January 19, 2018

Payday lending bill makes practice more equitable for borrowers, says ICC

By Brigid Curtis Ayer

A bill to make payday lending more equitable for borrowers is under consideration at the Indiana General Assembly this year. The Indiana Catholic Conference (ICC) supports the proposal.

Senate Bill 325, authored by Sen. Greg Walker, R-Columbus, would cap fees and the interest collected on the loan to a 36 percent annual percentage rate (APR). Current law allows up to a 391 percent APR.

Glenn Tebbe, executive director of the ICC, says Senate Bill 325 addresses the unjust interest charged by lenders in the payday lending industry. “Current law and practice often puts persons and families into a debt trap by taking advantage of their circumstances,” said Tebbe. “Usury and exploitation of people violates the seventh commandment. Lending practices that, intentionally or unintentionally, take unfair advantage of one’s desperate circumstances are unjust.”

Walker, who is an accountant, said the research he has done on this issue is interesting, and it gives support as to why Indiana should address it. He said the effect on the customer of the payday loan would be minimal if the borrower was a one-time a year customer. The customers who habitually use payday loans may be less aware of the impact these high rates impose on them than the average consumer.

Walker added when looking at payday loans on a state-by-state basis, states that cap the rate at 36 percent cause most of the payday lender vendors to flee the marketplace. This is because payday lenders need very high rates of return to operate. Walker said the financial impact of the loan on the borrower cannot necessarily be measured by the traditional stresses like a bankruptcy, losing a home, or the ability to meet other debt obligations.

“The reason is because the individuals that turn to the payday loan on a habitual level are already maxed out on the credit card,” said Walker. “They are already struggling to meet the weekly and monthly obligations that they have. And in some cases, there is really nothing to file bankruptcy on.

“Where the stresses are more measurable is on the emotional and physical strain level,” said Walker. “This level of interest increases, and actually compounds that stress on the individual and the family network. A customer for a payday loan is already in financial distress. A lot of the time the borrower is borrowing to pay off another debt, pay a utility bill or put food on the table,” he said.

“There is a difference between interest and usury,” said Walker. “It might be hard for some to draw a bright line between the two. But I draw it at 391 percent.” Walker also points to alternatives to these products saying many nonprofit and community development groups are working to step in and help fill the gap for families in financial crisis.

As for its status, Walker said he is working with the committee chair to get the payday lending bill a hearing, but said nothing definite is scheduled. “What I hope to accomplish is to at least have the conversation. I think it’s an important issue to talk about and raise awareness that there are better alternatives for people in financial crisis than obtaining a high interest, short-term loan.”
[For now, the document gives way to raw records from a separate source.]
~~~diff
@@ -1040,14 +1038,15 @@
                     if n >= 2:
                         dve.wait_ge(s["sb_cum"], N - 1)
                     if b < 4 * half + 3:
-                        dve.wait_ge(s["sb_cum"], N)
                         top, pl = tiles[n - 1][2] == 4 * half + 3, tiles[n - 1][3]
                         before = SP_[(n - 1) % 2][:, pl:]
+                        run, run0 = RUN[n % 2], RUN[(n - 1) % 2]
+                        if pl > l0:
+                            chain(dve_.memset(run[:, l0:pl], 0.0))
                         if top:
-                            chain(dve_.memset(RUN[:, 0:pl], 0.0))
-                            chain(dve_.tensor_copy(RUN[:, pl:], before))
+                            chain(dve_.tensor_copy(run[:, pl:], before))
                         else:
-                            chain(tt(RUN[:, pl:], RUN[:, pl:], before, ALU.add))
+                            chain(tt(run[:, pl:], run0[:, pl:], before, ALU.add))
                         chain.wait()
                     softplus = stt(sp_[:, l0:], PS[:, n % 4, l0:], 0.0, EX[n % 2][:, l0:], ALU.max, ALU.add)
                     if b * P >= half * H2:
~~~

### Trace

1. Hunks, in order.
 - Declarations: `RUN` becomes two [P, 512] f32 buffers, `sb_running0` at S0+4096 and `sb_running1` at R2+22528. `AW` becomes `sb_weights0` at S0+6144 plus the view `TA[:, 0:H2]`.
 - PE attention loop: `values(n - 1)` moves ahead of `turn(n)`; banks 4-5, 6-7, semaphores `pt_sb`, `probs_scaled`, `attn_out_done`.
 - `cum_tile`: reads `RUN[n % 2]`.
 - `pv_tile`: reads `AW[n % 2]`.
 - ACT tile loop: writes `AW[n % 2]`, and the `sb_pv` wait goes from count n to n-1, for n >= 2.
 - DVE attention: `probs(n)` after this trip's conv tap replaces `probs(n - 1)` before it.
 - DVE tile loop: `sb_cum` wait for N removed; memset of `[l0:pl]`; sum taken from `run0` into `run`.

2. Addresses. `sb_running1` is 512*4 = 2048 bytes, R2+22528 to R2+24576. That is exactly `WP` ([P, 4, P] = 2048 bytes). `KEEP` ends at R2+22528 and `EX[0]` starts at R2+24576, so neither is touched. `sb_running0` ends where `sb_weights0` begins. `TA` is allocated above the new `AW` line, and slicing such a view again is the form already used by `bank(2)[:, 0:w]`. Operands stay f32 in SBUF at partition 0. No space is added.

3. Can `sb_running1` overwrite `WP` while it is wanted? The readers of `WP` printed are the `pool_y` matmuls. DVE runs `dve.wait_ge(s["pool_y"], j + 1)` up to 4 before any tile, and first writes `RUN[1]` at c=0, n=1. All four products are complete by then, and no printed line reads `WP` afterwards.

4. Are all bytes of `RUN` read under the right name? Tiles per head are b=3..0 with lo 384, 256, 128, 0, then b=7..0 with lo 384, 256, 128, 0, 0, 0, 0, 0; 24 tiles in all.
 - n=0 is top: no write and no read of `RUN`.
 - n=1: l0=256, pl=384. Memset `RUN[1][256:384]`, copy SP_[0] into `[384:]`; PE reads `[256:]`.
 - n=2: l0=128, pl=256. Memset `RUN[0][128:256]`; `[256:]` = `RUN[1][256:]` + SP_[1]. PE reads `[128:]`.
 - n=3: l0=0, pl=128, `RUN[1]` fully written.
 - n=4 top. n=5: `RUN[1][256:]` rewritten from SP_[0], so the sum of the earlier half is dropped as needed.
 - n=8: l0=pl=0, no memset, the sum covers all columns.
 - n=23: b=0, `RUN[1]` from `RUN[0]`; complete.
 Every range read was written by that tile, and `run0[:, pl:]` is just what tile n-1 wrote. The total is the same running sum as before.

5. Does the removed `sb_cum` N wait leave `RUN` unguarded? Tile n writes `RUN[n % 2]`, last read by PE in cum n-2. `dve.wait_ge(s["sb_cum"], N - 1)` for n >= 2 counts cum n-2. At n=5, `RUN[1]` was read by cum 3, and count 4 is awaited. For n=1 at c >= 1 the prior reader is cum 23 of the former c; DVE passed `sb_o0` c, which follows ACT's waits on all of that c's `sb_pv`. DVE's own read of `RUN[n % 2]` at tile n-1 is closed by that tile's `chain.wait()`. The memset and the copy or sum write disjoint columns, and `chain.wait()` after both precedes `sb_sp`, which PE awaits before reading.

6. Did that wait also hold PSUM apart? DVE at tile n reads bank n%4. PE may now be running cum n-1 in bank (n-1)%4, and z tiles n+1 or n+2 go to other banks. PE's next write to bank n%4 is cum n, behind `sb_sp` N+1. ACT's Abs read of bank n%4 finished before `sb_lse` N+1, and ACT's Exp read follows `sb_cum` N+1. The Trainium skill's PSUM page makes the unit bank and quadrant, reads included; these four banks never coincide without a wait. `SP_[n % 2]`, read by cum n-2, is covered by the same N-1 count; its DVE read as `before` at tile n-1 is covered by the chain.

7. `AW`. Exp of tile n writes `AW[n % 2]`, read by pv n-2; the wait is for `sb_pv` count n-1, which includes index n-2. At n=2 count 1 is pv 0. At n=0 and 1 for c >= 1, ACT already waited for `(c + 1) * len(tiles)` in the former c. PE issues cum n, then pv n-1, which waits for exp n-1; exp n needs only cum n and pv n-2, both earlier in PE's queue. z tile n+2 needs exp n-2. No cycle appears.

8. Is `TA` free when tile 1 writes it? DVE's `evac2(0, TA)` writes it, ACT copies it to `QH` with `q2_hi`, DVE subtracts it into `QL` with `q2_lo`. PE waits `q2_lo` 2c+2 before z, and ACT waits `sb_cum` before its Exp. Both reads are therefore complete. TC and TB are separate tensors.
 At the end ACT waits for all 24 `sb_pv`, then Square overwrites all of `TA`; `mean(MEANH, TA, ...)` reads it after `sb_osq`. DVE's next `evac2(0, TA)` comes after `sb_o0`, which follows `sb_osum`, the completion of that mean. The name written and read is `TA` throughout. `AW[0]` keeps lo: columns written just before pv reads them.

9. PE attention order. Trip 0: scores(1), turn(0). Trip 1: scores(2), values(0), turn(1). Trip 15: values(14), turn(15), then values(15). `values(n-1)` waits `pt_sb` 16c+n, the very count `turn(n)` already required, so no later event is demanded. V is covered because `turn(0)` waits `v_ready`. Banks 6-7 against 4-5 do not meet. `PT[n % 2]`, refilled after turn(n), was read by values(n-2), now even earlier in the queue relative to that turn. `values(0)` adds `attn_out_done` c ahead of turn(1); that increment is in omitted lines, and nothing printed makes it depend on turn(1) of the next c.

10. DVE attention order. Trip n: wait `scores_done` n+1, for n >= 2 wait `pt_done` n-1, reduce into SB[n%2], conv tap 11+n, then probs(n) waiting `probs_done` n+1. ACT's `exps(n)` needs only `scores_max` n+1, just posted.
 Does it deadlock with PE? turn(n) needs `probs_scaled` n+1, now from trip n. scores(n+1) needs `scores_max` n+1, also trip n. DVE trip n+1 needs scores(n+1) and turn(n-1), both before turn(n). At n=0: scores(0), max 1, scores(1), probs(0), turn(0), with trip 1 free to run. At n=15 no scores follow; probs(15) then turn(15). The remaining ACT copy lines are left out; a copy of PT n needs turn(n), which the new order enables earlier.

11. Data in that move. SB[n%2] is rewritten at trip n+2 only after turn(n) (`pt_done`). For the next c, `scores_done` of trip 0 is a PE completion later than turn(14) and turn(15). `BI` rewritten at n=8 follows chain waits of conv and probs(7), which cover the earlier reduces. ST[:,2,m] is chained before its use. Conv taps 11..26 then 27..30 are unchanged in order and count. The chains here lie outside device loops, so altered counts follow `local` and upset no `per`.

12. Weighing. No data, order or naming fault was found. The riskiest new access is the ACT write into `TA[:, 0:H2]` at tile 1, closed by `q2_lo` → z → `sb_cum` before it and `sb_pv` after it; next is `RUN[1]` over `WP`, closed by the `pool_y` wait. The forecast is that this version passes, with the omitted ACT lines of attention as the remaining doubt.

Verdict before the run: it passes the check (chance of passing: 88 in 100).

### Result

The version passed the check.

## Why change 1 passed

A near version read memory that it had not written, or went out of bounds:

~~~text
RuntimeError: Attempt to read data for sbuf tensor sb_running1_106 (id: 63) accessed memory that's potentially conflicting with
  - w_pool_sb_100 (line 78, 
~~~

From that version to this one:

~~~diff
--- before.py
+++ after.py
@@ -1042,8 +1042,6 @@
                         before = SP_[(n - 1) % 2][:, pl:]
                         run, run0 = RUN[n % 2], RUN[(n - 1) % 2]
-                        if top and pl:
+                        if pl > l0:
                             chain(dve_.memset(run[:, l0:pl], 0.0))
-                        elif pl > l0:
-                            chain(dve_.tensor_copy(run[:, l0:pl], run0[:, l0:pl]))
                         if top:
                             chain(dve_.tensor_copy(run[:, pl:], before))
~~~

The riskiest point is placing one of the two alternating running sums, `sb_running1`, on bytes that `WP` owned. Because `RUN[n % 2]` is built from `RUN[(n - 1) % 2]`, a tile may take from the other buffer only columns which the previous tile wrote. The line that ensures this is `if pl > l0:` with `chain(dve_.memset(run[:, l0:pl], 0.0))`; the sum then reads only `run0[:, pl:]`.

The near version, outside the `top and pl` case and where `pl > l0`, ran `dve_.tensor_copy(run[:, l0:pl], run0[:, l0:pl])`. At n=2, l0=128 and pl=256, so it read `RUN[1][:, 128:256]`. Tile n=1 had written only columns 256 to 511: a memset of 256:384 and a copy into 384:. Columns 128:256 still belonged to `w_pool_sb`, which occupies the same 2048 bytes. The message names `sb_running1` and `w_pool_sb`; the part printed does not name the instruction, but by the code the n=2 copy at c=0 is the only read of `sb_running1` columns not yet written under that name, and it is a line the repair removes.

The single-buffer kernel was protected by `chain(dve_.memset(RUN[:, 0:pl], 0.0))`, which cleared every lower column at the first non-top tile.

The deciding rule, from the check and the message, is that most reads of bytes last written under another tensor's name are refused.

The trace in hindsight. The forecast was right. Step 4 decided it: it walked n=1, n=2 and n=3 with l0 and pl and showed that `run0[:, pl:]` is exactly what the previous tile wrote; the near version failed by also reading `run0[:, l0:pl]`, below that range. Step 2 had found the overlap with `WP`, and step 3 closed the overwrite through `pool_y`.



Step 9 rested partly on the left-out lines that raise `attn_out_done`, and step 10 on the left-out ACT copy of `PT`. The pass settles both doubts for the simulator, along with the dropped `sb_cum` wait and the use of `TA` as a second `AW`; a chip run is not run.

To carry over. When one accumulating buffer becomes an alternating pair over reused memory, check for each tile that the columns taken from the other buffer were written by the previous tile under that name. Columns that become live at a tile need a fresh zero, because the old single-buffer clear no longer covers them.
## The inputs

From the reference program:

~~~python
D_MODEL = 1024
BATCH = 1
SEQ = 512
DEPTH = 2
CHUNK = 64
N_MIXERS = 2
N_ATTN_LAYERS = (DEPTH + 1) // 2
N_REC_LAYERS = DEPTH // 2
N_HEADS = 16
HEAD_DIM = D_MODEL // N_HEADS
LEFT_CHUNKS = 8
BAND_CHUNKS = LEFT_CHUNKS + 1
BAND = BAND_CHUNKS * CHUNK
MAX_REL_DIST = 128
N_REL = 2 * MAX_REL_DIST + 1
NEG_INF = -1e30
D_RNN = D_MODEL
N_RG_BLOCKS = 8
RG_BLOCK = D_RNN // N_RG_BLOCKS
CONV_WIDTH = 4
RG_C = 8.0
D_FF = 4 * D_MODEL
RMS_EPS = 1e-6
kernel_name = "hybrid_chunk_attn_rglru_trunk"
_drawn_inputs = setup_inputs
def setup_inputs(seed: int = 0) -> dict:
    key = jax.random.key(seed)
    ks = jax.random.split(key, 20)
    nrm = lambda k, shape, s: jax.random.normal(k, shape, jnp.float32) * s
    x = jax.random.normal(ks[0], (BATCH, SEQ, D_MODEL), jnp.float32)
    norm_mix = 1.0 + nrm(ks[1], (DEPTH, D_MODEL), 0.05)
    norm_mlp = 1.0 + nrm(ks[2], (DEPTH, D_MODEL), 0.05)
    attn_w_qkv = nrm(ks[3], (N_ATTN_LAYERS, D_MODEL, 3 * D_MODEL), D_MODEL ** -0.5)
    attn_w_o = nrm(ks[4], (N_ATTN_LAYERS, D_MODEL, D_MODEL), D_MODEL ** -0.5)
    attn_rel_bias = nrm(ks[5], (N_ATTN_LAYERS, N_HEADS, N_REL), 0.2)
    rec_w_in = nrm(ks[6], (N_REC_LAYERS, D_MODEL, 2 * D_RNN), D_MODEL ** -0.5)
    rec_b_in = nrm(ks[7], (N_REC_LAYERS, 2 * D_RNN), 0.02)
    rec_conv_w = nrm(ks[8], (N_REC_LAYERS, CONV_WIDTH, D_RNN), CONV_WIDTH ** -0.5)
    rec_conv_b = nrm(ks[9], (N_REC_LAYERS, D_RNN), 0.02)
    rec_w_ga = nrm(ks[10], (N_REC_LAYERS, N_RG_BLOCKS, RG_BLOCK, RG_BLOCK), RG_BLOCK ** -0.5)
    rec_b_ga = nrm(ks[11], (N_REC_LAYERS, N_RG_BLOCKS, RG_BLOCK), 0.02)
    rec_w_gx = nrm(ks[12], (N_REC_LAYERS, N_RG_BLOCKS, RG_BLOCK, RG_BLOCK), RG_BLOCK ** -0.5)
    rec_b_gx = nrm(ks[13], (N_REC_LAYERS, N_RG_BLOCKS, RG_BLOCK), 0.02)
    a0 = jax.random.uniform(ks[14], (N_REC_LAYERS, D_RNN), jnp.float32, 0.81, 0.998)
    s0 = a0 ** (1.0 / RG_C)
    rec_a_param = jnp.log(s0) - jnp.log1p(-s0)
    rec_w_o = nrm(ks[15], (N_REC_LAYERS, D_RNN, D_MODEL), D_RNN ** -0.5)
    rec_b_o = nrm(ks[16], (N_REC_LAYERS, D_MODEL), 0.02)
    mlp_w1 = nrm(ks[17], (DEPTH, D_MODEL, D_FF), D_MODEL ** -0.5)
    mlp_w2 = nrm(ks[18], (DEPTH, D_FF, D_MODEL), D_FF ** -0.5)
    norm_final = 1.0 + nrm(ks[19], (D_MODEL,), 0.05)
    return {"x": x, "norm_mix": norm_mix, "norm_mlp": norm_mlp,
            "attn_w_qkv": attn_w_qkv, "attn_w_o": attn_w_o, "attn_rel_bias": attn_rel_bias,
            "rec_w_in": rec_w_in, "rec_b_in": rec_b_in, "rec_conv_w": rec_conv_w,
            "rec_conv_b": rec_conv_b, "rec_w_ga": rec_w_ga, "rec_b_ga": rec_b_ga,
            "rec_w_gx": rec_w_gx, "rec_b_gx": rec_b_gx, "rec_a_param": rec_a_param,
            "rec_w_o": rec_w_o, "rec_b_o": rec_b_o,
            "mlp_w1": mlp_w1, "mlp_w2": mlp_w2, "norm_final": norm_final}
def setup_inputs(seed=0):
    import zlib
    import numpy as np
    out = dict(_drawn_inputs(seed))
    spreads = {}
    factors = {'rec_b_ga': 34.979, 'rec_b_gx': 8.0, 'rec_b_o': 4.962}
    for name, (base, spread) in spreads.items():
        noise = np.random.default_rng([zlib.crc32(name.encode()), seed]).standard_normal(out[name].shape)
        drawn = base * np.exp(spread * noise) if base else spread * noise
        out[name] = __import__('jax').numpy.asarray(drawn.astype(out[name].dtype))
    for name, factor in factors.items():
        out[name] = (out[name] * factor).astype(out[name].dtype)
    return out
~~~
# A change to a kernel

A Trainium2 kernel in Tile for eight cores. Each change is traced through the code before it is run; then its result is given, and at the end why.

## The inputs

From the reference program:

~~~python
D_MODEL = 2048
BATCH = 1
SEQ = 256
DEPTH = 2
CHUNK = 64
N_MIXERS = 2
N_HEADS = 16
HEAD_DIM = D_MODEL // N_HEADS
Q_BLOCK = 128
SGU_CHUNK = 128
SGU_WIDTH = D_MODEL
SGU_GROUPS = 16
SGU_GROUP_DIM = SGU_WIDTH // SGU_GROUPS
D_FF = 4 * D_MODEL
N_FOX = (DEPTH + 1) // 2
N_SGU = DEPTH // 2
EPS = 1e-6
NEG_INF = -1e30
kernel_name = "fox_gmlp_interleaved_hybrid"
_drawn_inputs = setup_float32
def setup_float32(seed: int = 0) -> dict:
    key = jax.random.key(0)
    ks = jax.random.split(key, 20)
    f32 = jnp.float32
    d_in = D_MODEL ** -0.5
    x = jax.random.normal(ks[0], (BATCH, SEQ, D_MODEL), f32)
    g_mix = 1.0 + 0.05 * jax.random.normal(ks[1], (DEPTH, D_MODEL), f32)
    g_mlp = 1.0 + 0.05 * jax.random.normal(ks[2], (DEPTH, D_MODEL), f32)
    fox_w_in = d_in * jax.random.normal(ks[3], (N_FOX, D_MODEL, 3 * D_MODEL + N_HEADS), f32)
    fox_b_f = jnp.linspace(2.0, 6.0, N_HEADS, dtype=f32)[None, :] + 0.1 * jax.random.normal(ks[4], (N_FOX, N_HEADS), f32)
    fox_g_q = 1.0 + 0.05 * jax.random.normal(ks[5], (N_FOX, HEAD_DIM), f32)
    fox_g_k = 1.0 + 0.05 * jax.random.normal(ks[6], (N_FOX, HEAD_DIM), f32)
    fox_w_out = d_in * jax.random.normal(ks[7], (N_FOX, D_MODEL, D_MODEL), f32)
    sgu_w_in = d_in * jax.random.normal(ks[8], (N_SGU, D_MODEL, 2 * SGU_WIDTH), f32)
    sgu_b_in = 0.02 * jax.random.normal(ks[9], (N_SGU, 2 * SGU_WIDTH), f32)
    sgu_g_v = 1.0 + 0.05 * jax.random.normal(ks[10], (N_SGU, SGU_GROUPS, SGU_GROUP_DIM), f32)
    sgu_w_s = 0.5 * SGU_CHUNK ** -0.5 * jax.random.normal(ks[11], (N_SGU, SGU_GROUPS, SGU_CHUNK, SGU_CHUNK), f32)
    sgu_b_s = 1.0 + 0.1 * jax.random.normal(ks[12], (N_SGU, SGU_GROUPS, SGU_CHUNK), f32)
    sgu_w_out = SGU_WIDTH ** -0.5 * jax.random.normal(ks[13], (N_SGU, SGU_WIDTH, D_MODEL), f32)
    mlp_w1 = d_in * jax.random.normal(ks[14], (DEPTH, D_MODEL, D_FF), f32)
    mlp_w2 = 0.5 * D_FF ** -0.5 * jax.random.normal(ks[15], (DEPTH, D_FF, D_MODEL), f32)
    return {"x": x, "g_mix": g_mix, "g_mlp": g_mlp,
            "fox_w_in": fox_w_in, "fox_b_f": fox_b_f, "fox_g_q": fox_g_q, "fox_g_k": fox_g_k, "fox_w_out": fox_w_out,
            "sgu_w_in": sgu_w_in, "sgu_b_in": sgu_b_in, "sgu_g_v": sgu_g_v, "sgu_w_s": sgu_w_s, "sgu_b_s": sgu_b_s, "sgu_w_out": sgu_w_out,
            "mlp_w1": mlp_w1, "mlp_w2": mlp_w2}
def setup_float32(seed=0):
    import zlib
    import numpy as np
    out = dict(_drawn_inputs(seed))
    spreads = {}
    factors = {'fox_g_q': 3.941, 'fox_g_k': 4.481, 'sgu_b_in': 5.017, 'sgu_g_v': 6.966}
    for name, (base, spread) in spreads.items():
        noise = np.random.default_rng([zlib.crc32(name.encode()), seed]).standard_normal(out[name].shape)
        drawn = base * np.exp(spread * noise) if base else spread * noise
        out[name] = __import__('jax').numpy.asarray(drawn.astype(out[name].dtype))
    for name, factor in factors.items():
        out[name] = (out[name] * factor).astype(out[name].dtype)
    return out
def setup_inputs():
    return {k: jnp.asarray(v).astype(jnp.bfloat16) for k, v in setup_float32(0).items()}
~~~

A recent report issued by the Boston-based National Consumer Law Center shows 15 states and the District of Columbia have capped payday loans at 36 percent.

In a poll released this month, 80 percent of Indiana respondents favored more regulation on payday loans. Bellwether Research and Consulting, a polling firm in Alexandria, Va., conducted the poll and surveyed 600 registered voters.

The Center for Responsible Lending, a nonprofit organization based in North Carolina dedicated to educating the public on predatory financial products, studied the effects on low-income families in states with payday loans versus those without them. Their research showed that those with limited means fare far worse in states where payday lending products are available. The study concluded that rather than help a household, payday loans are more likely to create a debt burden and worsens the household’s financial stability.

Walker and others have noted the importance of assisting these families struggling to make ends meet. In states without payday loans, many resort to getting help from family or friends. Some cut back expenses, and there are many churches, government agencies, non-profit and community organizations working to fill the gap.

Tebbe said, “I am disappointed that the chance is slim for the payday lending bill to get a hearing.” Senate Bill 325 must receive a hearing before the end of January to advance.